Knurled wrote: That's pretty much industry standard for what constitutes poor enough to justify warranty repair, although I understand that 5.7l Z06s didn't get the rings replaced under warranty unless consumption was more than 1qt/200mi. Erk. In practice, a quart down by oil change time is real-world acceptable. Teh Volvo has 220k on it and there is zero oil consumption. I change the oil every 3k at the most, however, and I use ACEA-certified synthetics, not whatever "synthetic" is on sale at Walmart that week.

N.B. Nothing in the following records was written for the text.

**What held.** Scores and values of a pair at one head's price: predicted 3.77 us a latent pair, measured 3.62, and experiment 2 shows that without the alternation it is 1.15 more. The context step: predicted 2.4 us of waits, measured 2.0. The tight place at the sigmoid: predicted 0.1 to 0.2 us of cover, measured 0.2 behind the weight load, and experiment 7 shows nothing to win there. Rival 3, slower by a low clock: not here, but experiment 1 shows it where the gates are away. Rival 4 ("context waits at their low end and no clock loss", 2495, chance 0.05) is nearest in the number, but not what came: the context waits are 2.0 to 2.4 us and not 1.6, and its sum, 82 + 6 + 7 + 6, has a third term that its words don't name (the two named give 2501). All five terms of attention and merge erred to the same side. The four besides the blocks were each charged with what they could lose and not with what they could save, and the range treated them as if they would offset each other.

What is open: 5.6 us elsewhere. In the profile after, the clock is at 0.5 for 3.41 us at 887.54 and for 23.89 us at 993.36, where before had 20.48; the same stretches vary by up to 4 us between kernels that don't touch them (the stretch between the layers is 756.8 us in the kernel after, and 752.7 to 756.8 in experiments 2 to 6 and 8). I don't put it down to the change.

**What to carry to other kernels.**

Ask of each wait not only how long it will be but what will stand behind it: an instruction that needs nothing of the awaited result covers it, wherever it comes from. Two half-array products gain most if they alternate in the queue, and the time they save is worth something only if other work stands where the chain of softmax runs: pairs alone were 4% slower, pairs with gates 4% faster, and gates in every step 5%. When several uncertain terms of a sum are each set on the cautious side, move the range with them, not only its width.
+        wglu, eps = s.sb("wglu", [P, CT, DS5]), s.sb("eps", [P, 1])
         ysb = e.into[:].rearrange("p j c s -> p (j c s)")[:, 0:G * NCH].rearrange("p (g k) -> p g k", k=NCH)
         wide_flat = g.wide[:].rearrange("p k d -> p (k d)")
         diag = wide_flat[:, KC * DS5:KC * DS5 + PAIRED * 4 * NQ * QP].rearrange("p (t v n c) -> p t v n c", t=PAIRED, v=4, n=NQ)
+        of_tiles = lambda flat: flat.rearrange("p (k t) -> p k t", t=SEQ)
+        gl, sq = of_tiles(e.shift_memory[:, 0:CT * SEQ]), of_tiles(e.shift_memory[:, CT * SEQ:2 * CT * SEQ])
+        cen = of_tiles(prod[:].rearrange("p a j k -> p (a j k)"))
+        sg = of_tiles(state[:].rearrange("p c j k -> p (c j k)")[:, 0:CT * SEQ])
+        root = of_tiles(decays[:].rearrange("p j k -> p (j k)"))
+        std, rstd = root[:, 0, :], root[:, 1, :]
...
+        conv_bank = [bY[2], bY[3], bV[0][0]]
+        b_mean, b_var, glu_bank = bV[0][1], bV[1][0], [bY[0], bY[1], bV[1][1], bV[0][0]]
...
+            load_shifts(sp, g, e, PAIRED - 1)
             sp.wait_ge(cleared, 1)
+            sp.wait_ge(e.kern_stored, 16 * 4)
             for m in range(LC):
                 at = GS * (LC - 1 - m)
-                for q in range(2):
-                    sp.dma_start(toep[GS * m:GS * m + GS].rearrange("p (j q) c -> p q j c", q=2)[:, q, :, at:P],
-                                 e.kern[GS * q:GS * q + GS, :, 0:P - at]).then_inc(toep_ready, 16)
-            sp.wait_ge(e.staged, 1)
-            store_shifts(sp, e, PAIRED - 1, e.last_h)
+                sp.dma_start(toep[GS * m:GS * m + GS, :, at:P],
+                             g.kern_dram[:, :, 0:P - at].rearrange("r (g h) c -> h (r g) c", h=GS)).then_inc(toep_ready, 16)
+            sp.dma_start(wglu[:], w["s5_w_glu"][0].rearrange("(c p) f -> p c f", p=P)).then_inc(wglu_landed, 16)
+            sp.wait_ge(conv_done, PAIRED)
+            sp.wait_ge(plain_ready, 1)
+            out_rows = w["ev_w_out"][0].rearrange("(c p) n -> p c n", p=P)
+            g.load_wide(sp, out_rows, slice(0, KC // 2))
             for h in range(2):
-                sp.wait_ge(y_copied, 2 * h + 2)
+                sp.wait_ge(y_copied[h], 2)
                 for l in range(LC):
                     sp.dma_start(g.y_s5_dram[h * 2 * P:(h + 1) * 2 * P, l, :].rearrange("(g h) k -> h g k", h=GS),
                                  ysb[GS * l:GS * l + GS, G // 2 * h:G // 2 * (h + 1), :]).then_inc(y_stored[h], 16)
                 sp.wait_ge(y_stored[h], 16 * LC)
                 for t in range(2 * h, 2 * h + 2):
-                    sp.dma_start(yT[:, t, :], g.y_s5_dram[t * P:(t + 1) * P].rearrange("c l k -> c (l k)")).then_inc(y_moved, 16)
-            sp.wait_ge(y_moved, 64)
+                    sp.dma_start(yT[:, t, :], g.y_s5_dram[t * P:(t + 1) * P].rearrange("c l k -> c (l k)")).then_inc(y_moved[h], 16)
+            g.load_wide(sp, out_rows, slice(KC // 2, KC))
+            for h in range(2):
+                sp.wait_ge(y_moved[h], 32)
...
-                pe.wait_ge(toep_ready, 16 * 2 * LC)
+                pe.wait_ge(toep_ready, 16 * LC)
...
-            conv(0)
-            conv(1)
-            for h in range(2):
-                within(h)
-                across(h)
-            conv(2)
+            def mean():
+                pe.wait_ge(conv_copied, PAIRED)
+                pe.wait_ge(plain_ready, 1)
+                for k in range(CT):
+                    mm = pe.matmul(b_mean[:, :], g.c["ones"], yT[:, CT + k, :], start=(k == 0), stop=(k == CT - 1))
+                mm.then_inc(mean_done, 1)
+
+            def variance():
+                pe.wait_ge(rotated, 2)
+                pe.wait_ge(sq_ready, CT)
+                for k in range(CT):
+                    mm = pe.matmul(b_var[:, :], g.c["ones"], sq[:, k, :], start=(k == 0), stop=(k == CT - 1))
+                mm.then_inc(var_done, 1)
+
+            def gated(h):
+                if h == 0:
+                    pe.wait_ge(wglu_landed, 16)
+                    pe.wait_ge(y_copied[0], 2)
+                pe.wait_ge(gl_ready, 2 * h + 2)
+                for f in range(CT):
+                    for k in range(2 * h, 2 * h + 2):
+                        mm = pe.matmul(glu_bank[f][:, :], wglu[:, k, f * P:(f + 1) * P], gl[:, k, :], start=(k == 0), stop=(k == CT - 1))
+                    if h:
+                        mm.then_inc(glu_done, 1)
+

The Honda's that got free pistons and rings were buring a quart every 100 miles. They were burning through oil like a new Dodge Stratus.

chiodos
chiodos HalfDork
12/30/15 12:34 p.m.

I guess I never completely answered your question in the title. 5w30 Dino blood, and remove fram from your vocabulary. When I changed my girlfriends oil this morning I had to look in the manual for capacity (says 4.4qt but always takes 5qt) it recommends Honda oil (conventional) and says synthetic maybe used if it meets requirements so I take that as a suggestion by Honda to run dino

iceracer
iceracer PowerDork
12/30/15 1:00 p.m.
Knurled wrote:
Kenny_McCormic wrote: Also, Knurled reminds of something, how often does it see redline? Good for the rings to really wring it out (after it's warmed up!) every day or two. I don't think that's your problem, though it's kinda hard to know without knowing how fast it's using oil throughout the oil change interval, but it never hurts.
This reminds me of an anecdote I read in a trade magazine. Car is driven its entire life in near bumper to bumper city traffic. Engine is a very common import with no real pattern failures, a modern anvil. Runs fine, never burns oil between changes, good little motor. Owner takes vehicle on cross country trip. Sucks its oil pan dry, engine siezes halfway between East Fumbuck and Middle of Nowhere. Operating theory, which is as good as any: Engine built varnish on tops of cylinders where the rings don't sweep, as normally happens. Engine never saw any RPM higher than 2000ish. Take it out on the highway for extended periods at 3000rpm+, rods and everything else stretch a bit more, the rings travel higher than they ever have and start shaving off the ancient gum, which sticks the rings and causes rapid, massive consumption. It was only a working theory but it makes sense given the scenario. Now... have your driving habits changed lately?

Gotta watch that rod stretch

Brian
Brian MegaDork
12/30/15 1:51 p.m.

I'm thinking Dino oil with ATF and an Italian tune up. Should be fun.